Let $\lambda$ be the hyperparameters of an ML algorithm $A$ with domain $\Lambda.$ Let $\mathcal{L}(A_\lambda, D_\mathrm{train}, D_\mathrm{valid})$ denotes the loss of $A,$ using hyperparameters $\lambda$ trained on $D_\mathrm{train}$ and evaluated on $D_\mathrm{valid}.$ The hyperparameter optimization problem is to find a hyperparameter configuration $\lambda^*$ that minimizes the loss $$\lambda^*=\arg\min_{\lambda\in\Lambda}\mathcal{L}(A_\lambda, D_\mathrm{train}, D_\mathrm{valid}).$$ There can be more than one $A$ then the loss is defined also over the choice among different algorithms. The problem is called combined algorithm selection and hyperparameter optimization (CASH).

## 2.1 Types of Hyperparameters

- Continuous: learning rate, etc.
- Integer: number of units, etc.
- Categorical: algorithm$\in\lbrace\mathrm{SVM,\ RF,\ NN}\rbrace$

## 2.2 Conditional Hyperparameters

Conditional hyperparameters $B$ are only active if other hyperparameters $A$ are set a certain way.

## 2.3 Bayesian Optimization (BO)

We can use gradient descent to minimize over parameters but $\mathcal{L}$ is not differentiable over hyperparameters. Conventionally we use graduate student descent.
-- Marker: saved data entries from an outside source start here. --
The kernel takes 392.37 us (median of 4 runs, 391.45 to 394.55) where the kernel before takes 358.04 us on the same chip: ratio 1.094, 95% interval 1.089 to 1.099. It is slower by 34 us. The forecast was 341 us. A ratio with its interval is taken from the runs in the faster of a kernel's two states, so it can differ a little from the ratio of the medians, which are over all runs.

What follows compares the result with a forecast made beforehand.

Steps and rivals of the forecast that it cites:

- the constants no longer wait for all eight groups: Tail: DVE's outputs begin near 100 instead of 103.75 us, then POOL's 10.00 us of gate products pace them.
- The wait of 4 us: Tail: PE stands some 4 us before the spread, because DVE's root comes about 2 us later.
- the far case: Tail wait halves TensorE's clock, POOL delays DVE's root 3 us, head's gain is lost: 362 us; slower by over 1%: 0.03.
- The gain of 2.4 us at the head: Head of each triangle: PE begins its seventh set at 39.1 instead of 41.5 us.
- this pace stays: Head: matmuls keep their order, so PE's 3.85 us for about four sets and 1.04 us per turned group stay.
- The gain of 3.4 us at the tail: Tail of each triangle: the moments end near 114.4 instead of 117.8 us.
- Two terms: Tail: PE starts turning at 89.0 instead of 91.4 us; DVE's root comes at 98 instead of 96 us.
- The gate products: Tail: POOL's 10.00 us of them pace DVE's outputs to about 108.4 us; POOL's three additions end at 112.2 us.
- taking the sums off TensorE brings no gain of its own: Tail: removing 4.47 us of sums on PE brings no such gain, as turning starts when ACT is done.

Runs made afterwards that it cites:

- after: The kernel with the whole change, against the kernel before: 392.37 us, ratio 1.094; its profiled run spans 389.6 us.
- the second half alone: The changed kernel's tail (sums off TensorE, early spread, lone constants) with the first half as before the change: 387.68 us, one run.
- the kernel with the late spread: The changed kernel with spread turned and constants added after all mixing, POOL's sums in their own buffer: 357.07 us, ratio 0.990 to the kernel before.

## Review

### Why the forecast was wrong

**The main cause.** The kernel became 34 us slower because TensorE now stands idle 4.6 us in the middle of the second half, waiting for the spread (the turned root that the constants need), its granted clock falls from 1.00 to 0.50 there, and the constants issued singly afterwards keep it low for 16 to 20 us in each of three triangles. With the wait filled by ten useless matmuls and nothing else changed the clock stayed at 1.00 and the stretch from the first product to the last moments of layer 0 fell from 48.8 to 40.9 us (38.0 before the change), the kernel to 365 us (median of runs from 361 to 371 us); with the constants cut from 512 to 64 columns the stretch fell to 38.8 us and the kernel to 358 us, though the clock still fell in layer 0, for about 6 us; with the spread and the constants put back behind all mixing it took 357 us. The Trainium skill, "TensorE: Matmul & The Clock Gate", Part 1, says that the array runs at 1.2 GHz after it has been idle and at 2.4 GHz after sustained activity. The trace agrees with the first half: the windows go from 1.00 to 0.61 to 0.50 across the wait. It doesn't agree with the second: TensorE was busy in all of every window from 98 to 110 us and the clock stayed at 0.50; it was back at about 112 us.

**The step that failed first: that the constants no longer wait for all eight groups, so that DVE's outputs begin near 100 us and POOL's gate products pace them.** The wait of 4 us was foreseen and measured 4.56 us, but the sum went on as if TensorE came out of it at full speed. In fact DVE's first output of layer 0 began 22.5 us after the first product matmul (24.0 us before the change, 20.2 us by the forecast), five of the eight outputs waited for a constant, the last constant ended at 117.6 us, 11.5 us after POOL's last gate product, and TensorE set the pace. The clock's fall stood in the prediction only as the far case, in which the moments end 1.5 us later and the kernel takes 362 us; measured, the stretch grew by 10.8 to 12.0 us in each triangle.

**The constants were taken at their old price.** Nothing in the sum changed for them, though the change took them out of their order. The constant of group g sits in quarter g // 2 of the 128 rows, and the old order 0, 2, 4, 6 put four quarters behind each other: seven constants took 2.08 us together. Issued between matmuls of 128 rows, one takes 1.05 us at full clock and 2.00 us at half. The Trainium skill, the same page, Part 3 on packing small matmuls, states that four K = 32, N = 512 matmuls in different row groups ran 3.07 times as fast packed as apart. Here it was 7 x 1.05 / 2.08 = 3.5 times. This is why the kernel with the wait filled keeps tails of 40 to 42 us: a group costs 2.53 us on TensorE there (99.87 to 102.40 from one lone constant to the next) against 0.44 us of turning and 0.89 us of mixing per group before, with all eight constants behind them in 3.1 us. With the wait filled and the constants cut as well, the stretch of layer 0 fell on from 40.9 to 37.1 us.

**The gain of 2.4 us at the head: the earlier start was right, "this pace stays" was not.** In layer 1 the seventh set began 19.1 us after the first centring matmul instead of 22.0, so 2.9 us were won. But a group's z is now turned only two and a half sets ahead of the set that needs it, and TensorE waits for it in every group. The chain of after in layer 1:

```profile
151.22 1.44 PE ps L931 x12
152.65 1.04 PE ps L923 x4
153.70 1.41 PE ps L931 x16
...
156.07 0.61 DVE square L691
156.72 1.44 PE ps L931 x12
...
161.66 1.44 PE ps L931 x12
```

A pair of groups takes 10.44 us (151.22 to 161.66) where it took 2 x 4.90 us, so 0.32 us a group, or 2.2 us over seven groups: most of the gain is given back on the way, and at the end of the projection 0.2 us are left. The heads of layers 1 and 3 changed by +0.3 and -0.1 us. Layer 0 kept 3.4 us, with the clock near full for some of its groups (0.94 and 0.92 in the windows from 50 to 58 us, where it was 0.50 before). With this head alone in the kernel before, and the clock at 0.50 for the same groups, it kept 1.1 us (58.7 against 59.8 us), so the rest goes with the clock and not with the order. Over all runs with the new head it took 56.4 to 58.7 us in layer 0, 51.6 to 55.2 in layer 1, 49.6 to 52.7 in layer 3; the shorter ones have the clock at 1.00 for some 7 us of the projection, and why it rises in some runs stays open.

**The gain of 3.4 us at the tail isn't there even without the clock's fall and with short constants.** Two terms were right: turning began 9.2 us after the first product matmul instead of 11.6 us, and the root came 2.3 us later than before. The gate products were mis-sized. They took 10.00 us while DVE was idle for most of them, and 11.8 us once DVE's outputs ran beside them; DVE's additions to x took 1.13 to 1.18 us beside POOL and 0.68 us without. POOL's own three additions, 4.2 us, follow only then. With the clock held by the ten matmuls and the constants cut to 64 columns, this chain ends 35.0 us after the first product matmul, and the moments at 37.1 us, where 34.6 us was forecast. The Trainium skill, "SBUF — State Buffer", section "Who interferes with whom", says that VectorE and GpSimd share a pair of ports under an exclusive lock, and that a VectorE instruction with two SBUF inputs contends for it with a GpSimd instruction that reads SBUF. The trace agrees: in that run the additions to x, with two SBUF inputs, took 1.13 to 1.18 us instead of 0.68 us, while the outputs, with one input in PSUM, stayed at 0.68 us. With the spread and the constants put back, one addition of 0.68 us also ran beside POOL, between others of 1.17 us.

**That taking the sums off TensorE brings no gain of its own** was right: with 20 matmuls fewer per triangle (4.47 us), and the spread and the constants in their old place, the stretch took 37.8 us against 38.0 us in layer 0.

Now, we try to solve $\min\limits_\lambda\mathcal{L}(\lambda)$ without $\frac{\partial\mathcal{L}}{\partial\lambda}$ (since we cannot get and besides evaluate $\mathcal{L}(\lambda)$ is often expensive).

- Randomly pick some $\lambda_i$'s and evaluate corresponding $\mathcal{L}(\lambda_i).$
- Repeat until converged: (1) Fit a model $\mathcal{M}$ using $(\lambda_i, \mathcal{L}(\lambda_i))$'s; (2) Sample next $\lambda_i$'s based on $\mathcal{M}$ and calculate $\mathcal{L}(\lambda_i).$

Conventionally we use Gaussian process. But there is some challenges, for example, sometimes the noise is not Gaussian, GP cost is $O(N^3),$ etc.
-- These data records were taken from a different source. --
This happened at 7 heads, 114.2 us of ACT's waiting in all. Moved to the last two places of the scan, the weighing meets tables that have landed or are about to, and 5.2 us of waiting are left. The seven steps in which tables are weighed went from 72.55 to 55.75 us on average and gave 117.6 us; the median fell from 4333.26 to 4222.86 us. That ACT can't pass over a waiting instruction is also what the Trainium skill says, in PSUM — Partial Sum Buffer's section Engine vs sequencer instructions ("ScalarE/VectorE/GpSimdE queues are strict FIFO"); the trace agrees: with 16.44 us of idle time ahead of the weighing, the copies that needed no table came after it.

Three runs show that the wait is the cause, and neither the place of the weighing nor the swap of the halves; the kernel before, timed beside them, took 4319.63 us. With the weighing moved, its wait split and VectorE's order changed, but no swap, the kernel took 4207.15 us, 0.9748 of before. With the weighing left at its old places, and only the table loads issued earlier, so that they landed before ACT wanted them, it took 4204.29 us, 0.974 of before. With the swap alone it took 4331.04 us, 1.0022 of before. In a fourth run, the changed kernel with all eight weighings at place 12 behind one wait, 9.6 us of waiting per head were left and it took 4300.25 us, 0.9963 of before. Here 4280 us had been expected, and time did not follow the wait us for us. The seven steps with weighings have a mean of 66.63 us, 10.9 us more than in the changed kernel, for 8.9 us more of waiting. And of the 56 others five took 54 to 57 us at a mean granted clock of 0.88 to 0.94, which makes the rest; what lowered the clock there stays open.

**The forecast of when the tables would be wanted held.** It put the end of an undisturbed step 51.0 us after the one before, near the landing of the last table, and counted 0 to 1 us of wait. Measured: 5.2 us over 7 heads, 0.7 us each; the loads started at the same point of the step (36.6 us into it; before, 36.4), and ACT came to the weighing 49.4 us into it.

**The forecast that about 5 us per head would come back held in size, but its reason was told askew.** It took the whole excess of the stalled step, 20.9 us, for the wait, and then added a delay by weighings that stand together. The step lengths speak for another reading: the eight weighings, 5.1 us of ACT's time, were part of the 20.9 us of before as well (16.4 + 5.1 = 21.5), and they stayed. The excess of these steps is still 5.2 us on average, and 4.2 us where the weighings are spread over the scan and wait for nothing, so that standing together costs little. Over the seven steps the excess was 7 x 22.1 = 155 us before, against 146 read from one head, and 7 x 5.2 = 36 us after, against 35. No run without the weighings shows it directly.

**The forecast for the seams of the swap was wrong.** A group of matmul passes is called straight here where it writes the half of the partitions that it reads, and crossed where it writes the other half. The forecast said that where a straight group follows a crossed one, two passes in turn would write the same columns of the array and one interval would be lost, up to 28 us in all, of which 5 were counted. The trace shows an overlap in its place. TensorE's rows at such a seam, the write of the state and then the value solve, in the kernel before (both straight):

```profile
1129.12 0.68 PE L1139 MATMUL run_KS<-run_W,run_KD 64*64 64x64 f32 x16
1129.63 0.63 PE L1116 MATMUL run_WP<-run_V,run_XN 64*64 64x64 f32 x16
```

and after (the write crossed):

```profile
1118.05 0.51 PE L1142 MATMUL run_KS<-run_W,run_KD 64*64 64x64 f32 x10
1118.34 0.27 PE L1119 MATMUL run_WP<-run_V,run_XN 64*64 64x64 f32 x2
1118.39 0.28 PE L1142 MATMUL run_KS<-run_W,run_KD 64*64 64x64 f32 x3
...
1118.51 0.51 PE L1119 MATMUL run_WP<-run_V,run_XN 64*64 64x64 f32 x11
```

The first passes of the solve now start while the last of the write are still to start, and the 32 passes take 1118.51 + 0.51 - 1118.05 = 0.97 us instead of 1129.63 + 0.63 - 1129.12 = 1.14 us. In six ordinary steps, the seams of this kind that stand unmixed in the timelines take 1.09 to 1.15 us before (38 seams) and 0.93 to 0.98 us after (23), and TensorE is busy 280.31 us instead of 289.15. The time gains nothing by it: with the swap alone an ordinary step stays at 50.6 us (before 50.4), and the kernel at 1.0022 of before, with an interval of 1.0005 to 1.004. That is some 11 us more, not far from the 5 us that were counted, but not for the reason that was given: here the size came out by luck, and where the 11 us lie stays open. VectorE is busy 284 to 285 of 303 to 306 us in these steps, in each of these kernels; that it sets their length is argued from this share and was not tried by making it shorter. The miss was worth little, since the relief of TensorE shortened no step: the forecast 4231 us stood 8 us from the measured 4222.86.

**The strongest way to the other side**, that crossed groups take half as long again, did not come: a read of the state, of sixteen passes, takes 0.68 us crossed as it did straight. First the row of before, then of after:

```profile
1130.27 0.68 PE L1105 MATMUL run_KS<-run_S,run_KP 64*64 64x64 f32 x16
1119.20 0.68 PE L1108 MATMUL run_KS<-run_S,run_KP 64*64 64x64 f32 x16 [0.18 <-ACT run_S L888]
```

Here are other methods: population-based methods (using a population of workers which collaborate and/or compete somehow, including genetic algorithms, particle swarm optimization) and multi-fidelity optimization (using cheap approximations of the blackbox).

However, they do not work well in high dimensionality and conditional hyperparameters. GP, GA, and PSO have their own hypermeters and there is no guarantee or evidence that they work in all cases. Besides, so far AutoML cannot learn features and give interpretation.